*** Opening of Records to use ***

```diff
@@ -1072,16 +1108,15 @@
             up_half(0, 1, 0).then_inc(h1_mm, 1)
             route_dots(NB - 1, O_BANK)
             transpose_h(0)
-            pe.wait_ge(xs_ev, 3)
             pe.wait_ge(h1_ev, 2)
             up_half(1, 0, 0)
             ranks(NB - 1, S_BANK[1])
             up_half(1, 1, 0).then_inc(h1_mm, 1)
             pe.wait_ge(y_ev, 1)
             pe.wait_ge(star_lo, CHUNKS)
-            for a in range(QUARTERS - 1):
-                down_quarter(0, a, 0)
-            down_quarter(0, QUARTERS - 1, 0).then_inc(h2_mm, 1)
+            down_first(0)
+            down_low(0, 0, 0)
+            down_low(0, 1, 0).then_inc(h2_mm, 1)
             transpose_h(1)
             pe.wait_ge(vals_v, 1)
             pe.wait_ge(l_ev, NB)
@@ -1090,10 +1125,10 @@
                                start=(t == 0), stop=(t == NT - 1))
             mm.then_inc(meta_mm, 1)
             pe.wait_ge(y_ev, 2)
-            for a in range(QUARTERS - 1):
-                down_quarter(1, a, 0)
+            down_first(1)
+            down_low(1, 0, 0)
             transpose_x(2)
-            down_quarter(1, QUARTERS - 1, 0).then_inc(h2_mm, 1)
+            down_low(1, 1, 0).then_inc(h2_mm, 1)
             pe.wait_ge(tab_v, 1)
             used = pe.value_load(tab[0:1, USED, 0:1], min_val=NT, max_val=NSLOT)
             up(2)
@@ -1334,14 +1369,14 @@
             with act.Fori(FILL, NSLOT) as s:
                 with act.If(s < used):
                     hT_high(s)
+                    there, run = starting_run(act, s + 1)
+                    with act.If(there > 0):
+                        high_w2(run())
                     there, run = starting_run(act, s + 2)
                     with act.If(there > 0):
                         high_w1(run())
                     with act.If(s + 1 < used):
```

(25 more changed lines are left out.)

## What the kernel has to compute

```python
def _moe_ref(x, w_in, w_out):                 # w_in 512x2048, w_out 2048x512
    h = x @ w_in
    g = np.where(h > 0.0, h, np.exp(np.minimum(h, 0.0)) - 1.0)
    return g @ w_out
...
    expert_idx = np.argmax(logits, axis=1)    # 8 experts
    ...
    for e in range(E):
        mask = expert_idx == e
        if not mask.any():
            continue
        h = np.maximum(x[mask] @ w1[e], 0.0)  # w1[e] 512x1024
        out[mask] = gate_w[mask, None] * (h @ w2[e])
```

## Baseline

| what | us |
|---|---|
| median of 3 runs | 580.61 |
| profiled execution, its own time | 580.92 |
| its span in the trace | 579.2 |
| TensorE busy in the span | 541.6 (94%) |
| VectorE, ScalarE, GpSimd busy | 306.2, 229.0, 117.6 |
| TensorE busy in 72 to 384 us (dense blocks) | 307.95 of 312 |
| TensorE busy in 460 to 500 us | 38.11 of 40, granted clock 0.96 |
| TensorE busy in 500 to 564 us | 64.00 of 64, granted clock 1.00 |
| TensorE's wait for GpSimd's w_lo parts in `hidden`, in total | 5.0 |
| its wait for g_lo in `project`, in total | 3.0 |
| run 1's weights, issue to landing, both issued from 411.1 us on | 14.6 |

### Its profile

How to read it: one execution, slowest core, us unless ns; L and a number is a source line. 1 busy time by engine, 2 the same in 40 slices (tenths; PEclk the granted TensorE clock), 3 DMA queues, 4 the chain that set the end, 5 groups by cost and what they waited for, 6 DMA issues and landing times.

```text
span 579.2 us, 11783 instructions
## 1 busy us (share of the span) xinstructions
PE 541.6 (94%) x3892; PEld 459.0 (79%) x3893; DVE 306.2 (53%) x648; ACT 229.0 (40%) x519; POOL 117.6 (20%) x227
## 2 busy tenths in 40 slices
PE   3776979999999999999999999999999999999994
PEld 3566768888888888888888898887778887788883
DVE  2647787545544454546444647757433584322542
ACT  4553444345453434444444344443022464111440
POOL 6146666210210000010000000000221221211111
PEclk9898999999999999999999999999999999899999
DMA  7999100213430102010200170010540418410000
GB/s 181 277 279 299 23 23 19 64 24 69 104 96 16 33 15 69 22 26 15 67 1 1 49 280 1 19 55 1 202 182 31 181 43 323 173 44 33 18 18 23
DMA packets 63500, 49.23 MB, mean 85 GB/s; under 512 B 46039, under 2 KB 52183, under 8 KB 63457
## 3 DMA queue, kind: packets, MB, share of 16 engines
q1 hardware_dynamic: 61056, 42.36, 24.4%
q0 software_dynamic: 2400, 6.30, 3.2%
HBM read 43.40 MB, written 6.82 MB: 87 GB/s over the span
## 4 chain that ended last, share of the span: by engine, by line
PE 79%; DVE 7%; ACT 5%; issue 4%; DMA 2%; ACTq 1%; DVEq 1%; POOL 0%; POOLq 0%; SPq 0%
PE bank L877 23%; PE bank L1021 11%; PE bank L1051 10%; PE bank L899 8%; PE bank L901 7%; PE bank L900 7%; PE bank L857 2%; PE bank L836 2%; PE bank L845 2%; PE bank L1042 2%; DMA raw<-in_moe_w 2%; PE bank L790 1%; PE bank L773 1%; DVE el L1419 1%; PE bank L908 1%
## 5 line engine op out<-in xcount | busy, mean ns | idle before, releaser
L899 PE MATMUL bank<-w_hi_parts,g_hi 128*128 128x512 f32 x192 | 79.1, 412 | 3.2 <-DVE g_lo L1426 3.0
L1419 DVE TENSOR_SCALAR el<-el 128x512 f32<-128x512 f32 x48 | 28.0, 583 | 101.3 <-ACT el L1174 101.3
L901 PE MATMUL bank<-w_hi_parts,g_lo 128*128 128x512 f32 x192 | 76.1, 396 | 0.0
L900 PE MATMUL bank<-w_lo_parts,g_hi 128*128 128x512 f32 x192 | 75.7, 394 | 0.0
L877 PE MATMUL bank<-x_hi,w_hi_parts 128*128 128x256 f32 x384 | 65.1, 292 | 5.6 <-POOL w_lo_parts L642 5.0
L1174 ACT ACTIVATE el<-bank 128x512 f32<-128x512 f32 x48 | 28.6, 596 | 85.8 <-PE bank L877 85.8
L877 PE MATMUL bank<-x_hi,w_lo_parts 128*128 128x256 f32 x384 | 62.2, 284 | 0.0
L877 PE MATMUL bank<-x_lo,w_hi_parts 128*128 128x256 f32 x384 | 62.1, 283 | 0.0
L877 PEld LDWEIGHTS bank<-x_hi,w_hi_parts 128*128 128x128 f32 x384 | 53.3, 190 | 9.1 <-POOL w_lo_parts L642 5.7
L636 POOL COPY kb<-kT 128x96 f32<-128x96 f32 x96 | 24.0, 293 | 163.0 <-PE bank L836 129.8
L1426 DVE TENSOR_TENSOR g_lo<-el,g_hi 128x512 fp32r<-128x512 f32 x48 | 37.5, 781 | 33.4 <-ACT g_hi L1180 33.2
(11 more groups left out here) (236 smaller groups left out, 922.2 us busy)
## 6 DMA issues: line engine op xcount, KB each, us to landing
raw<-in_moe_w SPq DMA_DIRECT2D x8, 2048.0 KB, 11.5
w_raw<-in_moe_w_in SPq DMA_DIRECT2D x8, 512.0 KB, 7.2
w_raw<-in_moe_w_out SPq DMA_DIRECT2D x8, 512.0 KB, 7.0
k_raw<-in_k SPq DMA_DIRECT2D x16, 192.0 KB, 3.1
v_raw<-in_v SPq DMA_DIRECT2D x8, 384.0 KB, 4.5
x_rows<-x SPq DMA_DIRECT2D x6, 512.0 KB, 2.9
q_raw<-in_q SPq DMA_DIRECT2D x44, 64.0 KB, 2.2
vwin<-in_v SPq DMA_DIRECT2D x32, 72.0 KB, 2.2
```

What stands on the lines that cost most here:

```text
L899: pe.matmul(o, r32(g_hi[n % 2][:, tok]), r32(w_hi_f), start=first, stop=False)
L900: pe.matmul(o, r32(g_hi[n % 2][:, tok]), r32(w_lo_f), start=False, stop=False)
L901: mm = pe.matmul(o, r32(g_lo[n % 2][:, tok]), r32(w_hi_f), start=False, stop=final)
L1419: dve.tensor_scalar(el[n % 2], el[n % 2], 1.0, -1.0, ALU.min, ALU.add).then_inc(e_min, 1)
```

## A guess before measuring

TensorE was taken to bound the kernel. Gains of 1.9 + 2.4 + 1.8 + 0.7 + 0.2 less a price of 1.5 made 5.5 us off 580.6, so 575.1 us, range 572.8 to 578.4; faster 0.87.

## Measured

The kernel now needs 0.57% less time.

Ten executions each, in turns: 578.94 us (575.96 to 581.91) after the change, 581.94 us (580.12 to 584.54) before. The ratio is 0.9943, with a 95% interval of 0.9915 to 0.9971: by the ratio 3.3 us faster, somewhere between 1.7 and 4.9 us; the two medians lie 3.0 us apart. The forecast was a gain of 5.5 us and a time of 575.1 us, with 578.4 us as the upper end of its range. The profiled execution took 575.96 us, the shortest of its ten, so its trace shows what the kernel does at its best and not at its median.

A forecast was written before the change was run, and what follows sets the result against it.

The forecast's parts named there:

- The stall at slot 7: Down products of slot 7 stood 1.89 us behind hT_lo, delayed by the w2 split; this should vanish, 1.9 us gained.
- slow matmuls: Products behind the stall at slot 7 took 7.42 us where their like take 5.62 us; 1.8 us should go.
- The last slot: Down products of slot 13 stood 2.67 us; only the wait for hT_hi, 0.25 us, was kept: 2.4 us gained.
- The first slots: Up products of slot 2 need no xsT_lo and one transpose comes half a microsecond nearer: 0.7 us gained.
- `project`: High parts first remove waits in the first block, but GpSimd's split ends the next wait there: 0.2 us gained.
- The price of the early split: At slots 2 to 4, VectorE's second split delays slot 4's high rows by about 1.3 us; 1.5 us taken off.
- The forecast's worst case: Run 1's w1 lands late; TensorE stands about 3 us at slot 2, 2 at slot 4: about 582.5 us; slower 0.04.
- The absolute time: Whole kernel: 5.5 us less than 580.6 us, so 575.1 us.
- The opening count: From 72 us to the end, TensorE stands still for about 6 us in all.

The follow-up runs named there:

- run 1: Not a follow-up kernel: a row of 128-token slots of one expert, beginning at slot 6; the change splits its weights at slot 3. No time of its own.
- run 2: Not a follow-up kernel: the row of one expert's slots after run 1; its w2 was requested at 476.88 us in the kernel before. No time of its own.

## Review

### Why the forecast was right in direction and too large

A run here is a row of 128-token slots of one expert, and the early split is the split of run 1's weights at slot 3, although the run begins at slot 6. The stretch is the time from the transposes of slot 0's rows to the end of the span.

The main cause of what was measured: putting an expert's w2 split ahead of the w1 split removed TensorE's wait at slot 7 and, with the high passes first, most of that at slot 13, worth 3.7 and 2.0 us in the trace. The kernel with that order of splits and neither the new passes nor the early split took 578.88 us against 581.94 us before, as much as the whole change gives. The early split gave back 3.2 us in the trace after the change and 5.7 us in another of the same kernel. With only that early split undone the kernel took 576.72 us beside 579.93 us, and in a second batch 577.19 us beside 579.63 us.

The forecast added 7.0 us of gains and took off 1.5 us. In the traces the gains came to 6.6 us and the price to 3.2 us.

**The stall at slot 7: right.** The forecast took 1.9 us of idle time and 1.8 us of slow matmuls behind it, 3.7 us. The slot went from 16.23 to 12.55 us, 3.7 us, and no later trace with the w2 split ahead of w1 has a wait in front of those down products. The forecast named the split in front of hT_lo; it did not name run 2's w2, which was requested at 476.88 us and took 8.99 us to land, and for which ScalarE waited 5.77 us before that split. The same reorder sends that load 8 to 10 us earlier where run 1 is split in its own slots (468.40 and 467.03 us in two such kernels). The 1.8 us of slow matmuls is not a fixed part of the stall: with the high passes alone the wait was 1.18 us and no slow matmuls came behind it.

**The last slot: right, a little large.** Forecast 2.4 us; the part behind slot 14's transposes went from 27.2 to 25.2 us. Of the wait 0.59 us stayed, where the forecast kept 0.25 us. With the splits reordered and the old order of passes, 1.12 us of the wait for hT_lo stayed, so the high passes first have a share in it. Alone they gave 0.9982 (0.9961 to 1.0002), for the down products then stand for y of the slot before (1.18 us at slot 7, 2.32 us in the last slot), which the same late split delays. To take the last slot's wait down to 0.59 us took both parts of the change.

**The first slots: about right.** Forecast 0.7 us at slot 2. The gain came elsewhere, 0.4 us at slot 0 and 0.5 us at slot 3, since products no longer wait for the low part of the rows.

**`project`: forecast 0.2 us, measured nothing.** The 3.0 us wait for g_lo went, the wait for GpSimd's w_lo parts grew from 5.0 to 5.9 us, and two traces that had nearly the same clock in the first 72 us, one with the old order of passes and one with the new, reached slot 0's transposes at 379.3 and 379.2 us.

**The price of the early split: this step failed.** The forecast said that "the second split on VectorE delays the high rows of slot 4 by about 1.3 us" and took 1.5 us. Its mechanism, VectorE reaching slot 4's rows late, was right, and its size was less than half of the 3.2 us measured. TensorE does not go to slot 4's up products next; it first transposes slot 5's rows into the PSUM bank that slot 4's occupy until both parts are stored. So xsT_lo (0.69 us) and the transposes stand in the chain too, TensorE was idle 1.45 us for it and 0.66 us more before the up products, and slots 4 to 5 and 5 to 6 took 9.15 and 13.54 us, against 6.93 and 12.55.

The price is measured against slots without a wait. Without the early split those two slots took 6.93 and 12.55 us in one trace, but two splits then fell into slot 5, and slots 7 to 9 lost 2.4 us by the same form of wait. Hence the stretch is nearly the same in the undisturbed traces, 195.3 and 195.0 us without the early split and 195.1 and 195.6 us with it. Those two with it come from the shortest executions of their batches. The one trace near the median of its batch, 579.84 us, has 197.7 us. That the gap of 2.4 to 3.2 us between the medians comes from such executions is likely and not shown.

*** Close of Records to use ***

_Task objective_
Go line by line through the records above and copy each one containing "False".

_Reply to the exercise_
L899: pe.matmul(o, r32(g_hi[n % 2][:, tok]), r32(w_hi_f), start=first, stop=False)
L900: pe.matmul(o, r32(g_hi[n % 2][:, tok]), r32(w_lo_f), start=False, stop=False)
L901: mm = pe.matmul(o, r32(g_lo[n % 2][:, tok]), r32(w_hi_f), start=False, stop=final)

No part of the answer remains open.